# Your instructions
Could you copy out every line of the data where the word "follows" occurs?

# Data entries
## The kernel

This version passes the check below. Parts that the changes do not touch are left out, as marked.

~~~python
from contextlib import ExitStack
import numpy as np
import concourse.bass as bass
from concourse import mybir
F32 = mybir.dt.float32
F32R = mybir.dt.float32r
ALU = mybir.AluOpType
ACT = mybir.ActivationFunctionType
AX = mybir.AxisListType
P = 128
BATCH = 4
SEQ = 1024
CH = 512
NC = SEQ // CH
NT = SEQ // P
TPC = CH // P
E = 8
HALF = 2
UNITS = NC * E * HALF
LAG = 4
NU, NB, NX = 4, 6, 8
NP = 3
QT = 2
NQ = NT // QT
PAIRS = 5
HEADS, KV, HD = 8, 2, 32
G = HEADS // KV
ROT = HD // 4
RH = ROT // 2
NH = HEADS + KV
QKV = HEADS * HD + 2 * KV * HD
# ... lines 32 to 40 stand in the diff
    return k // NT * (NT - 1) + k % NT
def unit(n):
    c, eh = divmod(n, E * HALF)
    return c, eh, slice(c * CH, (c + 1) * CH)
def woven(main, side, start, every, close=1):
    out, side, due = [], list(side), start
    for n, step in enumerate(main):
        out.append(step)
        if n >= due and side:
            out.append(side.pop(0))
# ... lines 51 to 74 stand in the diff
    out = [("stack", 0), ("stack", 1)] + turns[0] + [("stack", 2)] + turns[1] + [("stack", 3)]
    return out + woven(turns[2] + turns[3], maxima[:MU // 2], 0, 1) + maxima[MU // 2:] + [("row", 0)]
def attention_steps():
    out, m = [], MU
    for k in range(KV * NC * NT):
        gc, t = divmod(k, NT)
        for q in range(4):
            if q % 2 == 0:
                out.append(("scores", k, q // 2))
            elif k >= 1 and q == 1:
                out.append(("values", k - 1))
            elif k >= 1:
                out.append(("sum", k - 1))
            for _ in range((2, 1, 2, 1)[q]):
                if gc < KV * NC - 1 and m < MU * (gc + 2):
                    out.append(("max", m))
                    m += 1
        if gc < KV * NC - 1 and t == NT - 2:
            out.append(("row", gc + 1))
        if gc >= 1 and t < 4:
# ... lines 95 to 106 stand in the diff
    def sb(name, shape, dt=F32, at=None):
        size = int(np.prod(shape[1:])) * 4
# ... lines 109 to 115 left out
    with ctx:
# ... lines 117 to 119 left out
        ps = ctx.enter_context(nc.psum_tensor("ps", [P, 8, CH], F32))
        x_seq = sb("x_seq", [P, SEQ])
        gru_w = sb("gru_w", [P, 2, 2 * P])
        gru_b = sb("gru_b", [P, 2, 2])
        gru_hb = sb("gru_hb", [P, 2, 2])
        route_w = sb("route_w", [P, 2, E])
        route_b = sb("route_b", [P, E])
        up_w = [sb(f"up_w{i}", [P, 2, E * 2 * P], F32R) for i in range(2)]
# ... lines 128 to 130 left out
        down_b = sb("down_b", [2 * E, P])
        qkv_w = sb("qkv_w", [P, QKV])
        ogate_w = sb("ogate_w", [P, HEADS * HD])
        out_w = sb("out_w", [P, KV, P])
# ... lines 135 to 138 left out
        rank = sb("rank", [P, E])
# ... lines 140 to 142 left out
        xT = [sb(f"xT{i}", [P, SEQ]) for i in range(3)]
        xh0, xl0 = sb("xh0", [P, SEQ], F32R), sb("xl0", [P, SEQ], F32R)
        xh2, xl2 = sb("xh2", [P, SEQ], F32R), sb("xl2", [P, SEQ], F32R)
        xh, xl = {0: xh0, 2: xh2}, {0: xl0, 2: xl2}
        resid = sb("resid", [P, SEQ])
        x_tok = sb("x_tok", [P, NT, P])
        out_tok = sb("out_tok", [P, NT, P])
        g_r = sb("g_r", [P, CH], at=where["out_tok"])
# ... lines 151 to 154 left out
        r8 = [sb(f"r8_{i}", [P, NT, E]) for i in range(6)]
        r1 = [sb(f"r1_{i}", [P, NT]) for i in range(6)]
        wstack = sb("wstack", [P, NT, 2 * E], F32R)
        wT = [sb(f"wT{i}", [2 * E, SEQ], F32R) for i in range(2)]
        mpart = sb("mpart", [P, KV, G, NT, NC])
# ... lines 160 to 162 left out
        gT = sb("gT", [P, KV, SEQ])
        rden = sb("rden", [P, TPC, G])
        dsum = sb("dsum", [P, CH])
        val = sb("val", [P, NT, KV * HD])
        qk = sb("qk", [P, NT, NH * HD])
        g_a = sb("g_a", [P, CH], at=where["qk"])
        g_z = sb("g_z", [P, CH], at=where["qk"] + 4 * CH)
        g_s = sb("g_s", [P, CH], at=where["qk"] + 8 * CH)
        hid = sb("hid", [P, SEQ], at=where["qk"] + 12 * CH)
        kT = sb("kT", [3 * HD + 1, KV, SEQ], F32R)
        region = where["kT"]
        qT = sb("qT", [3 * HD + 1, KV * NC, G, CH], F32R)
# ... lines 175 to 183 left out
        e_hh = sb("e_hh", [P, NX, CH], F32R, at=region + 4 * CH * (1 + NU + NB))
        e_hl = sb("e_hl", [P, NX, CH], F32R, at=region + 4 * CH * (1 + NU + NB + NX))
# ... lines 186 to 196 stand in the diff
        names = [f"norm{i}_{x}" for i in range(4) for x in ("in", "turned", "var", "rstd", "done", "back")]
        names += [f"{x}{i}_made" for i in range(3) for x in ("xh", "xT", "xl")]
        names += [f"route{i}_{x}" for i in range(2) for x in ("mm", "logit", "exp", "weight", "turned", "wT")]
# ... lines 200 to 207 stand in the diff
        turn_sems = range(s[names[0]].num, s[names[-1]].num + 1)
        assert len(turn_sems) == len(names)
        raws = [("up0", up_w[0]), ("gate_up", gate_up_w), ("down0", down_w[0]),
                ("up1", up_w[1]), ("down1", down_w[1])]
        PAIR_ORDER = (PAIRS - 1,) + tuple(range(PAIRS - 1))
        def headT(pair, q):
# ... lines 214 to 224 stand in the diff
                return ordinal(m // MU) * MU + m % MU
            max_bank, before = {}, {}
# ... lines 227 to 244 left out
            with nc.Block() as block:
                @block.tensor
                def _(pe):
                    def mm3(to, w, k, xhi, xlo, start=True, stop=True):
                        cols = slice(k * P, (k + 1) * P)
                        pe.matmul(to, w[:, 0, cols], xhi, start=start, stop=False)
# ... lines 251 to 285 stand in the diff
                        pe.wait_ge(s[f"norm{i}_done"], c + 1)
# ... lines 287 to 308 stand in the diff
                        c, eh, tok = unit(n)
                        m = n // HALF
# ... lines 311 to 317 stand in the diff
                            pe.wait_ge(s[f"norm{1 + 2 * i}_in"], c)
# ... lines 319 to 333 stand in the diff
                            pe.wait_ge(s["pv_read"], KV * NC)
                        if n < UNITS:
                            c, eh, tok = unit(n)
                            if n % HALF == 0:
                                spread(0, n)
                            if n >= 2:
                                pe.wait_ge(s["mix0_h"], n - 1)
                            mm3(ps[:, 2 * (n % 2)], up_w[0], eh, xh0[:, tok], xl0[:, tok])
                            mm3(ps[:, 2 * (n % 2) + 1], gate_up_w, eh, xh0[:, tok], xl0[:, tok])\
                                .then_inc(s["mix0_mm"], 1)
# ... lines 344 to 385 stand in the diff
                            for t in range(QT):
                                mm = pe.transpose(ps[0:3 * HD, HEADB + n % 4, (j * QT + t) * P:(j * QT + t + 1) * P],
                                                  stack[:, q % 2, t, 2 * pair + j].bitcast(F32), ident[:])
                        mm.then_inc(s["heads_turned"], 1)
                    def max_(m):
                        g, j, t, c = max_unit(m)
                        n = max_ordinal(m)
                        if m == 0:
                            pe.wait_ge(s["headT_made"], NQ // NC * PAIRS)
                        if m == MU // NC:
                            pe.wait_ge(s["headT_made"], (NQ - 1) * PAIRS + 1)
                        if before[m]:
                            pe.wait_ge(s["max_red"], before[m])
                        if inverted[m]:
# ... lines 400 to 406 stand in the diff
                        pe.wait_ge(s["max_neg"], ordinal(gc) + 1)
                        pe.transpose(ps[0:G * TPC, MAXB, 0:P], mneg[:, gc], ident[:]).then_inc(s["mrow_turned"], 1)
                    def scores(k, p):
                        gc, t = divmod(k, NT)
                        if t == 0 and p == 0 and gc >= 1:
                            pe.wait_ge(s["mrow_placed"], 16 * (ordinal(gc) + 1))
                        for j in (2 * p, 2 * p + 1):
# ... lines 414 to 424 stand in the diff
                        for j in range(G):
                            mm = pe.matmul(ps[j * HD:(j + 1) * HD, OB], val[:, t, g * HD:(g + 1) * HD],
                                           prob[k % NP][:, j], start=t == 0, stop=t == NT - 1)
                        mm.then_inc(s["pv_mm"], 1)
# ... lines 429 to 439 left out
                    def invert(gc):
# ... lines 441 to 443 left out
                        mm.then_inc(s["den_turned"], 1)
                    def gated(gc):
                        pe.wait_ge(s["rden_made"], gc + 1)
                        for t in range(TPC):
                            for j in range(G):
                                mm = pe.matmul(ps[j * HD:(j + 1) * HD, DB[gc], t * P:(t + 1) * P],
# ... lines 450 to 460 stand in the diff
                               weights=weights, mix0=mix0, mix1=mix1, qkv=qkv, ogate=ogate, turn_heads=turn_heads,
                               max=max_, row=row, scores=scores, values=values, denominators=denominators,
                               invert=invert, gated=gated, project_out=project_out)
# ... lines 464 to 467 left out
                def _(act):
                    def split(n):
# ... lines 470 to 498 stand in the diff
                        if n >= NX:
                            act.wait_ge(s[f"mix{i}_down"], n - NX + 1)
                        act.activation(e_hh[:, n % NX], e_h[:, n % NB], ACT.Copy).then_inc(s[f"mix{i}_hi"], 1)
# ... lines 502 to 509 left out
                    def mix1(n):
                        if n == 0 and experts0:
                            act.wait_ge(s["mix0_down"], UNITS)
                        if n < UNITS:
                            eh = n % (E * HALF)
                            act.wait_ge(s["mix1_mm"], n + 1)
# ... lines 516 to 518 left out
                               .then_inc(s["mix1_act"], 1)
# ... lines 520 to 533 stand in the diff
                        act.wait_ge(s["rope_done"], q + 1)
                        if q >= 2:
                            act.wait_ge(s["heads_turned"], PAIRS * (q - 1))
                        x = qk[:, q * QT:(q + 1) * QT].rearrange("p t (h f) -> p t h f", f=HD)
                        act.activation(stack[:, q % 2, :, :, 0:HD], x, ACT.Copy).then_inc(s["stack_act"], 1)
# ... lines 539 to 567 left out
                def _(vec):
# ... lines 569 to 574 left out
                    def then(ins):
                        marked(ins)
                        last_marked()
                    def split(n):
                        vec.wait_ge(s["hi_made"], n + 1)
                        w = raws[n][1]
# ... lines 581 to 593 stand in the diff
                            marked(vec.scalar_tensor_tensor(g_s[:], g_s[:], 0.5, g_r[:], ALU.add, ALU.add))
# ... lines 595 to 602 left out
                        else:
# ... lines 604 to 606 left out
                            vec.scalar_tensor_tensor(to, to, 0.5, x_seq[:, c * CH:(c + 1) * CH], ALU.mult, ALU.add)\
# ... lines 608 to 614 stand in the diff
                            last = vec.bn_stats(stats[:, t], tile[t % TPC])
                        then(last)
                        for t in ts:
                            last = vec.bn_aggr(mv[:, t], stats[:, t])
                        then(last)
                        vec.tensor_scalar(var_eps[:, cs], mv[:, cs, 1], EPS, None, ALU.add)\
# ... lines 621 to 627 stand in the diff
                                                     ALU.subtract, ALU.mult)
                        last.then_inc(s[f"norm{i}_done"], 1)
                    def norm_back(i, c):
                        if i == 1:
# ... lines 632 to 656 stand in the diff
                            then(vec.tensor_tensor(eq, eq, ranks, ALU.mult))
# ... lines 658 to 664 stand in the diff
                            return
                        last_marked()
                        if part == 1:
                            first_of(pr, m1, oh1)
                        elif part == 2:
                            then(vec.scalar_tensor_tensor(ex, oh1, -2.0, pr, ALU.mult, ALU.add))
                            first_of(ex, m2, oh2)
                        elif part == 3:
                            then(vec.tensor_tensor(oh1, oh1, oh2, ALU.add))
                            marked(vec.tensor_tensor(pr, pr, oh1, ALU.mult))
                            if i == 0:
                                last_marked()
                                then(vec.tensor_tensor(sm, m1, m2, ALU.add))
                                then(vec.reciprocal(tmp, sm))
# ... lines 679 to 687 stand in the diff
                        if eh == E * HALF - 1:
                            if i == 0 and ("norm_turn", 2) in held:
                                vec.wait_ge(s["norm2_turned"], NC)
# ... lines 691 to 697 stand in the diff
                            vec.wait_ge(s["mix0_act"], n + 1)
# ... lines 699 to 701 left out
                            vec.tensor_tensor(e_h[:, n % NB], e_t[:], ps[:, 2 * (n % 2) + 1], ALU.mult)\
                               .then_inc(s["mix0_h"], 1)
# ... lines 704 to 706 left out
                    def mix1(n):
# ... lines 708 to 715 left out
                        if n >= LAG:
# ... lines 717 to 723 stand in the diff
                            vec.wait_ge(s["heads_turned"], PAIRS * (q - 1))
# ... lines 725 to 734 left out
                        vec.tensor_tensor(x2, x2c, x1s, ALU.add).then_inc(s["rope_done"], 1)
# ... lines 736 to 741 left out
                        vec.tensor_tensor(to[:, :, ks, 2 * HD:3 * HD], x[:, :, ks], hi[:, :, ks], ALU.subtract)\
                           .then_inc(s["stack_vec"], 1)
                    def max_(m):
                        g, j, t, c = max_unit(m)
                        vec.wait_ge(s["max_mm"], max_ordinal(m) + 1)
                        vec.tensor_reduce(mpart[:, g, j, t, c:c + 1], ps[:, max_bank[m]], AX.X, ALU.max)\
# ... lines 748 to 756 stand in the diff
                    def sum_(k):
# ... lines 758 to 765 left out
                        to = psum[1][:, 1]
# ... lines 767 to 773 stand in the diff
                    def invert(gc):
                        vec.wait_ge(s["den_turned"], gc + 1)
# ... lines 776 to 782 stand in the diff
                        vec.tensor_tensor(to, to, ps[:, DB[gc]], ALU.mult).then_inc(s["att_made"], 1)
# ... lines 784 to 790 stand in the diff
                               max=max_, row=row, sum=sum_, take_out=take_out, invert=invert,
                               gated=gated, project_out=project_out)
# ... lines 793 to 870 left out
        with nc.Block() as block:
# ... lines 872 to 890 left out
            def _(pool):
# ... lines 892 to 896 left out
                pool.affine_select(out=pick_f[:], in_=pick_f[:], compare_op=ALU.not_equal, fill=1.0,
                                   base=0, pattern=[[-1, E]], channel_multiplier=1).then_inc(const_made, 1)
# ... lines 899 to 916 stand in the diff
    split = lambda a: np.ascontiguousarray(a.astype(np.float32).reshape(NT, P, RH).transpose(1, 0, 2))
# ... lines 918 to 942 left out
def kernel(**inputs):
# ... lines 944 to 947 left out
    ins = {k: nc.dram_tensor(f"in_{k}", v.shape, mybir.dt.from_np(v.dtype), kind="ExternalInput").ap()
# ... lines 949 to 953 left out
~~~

* * *

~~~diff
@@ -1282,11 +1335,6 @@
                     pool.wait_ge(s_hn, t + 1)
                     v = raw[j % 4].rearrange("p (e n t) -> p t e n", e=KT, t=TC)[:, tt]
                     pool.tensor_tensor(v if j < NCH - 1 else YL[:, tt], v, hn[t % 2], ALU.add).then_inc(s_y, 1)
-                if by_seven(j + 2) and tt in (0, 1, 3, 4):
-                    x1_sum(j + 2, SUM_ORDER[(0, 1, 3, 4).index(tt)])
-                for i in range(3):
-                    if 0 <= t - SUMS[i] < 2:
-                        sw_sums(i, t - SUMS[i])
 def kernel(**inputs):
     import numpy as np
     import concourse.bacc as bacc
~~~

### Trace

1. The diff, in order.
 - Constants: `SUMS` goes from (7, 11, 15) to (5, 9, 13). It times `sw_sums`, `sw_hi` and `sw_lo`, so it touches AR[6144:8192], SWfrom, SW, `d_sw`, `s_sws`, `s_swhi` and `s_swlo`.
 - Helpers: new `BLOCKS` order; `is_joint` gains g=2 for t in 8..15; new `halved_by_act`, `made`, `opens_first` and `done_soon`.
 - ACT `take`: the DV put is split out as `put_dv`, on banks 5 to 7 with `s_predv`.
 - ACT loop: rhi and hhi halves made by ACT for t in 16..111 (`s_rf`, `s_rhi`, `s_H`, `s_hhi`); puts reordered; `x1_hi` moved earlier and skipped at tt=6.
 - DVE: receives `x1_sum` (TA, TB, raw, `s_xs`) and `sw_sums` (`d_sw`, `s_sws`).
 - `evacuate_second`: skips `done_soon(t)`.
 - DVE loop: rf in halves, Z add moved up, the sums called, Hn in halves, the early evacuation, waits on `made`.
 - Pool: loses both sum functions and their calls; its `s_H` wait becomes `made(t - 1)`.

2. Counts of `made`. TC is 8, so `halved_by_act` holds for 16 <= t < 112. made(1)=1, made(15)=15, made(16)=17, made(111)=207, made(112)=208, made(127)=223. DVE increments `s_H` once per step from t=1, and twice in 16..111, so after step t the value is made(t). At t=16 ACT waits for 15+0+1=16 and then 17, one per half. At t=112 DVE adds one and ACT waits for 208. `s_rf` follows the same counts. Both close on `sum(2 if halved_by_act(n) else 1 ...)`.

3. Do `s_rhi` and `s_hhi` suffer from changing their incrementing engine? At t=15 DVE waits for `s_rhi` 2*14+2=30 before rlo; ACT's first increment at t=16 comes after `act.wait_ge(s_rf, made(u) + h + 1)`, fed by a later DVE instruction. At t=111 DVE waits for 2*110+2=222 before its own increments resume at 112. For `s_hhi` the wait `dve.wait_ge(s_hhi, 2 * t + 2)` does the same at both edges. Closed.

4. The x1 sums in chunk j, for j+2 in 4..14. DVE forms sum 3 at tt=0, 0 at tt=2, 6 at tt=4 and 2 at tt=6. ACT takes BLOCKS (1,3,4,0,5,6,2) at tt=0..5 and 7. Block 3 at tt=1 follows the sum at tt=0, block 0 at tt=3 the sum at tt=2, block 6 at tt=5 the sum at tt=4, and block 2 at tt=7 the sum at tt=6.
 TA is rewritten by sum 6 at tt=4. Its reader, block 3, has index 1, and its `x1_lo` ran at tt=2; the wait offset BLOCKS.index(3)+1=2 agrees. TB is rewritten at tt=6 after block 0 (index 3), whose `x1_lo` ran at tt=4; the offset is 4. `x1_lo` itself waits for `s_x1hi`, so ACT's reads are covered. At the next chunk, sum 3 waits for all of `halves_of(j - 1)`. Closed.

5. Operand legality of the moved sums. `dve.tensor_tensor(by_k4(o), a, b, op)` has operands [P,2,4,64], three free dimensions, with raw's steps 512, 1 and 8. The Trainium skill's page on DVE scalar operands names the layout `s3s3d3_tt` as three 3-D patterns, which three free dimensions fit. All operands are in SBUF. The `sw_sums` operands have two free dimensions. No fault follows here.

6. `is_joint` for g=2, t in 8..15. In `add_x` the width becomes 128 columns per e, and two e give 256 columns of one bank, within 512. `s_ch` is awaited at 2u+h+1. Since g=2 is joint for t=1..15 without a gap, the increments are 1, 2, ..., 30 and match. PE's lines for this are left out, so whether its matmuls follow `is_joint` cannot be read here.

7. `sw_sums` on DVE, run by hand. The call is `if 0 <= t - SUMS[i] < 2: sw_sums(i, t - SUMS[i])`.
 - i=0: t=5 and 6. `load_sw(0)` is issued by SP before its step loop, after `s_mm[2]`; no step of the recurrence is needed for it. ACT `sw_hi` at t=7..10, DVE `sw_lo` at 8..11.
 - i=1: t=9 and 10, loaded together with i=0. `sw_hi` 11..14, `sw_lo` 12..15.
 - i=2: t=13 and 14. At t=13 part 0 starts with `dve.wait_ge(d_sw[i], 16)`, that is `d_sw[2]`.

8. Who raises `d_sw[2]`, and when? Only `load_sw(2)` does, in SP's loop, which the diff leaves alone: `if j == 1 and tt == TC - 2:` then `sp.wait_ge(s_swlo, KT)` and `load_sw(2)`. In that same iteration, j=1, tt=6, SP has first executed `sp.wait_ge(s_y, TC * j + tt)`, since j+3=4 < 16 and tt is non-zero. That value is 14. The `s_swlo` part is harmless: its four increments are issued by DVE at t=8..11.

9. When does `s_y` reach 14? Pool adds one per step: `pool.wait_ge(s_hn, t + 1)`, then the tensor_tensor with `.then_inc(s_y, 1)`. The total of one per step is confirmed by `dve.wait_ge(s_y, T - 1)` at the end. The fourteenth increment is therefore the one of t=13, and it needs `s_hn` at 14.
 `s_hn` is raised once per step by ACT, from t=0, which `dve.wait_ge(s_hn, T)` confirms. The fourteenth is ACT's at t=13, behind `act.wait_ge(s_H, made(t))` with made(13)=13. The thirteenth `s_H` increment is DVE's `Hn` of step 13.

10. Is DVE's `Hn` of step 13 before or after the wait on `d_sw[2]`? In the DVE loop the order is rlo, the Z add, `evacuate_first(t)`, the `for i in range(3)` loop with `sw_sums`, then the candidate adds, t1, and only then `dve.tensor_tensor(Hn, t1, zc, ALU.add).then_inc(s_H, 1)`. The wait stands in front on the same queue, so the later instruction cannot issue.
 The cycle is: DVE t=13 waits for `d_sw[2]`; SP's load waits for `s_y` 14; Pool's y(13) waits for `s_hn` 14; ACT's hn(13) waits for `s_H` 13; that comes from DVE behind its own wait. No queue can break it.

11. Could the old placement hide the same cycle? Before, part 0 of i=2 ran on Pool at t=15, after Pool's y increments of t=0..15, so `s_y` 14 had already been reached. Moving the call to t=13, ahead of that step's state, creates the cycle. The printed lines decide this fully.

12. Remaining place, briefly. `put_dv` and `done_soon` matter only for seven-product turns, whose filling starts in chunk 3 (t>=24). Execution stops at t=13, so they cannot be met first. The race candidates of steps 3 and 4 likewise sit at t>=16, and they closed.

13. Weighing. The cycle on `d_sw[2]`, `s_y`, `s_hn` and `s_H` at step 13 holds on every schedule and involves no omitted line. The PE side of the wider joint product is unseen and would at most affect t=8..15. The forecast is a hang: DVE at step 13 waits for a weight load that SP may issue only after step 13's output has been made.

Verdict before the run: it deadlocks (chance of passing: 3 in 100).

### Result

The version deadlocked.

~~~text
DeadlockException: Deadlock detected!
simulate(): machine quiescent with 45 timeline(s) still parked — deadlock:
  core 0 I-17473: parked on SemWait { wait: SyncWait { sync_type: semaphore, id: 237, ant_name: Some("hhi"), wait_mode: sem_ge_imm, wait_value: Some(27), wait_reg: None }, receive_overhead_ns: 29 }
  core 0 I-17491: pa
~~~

# Output for this task
2. Counts of `made`. TC is 8, so `halved_by_act` holds for 16 <= t < 112. made(1)=1, made(15)=15, made(16)=17, made(111)=207, made(112)=208, made(127)=223. DVE increments `s_H` once per step from t=1, and twice in 16..111, so after step t the value is made(t). At t=16 ACT waits for 15+0+1=16 and then 17, one per half. At t=112 DVE adds one and ACT waits for 208. `s_rf` follows the same counts. Both close on `sum(2 if halved_by_act(n) else 1 ...)`.
4. The x1 sums in chunk j, for j+2 in 4..14. DVE forms sum 3 at tt=0, 0 at tt=2, 6 at tt=4 and 2 at tt=6. ACT takes BLOCKS (1,3,4,0,5,6,2) at tt=0..5 and 7. Block 3 at tt=1 follows the sum at tt=0, block 0 at tt=3 the sum at tt=2, block 6 at tt=5 the sum at tt=4, and block 2 at tt=7 the sum at tt=6.
5. Operand legality of the moved sums. `dve.tensor_tensor(by_k4(o), a, b, op)` has operands [P,2,4,64], three free dimensions, with raw's steps 512, 1 and 8. The Trainium skill's page on DVE scalar operands names the layout `s3s3d3_tt` as three 3-D patterns, which three free dimensions fit. All operands are in SBUF. The `sw_sums` operands have two free dimensions. No fault follows here.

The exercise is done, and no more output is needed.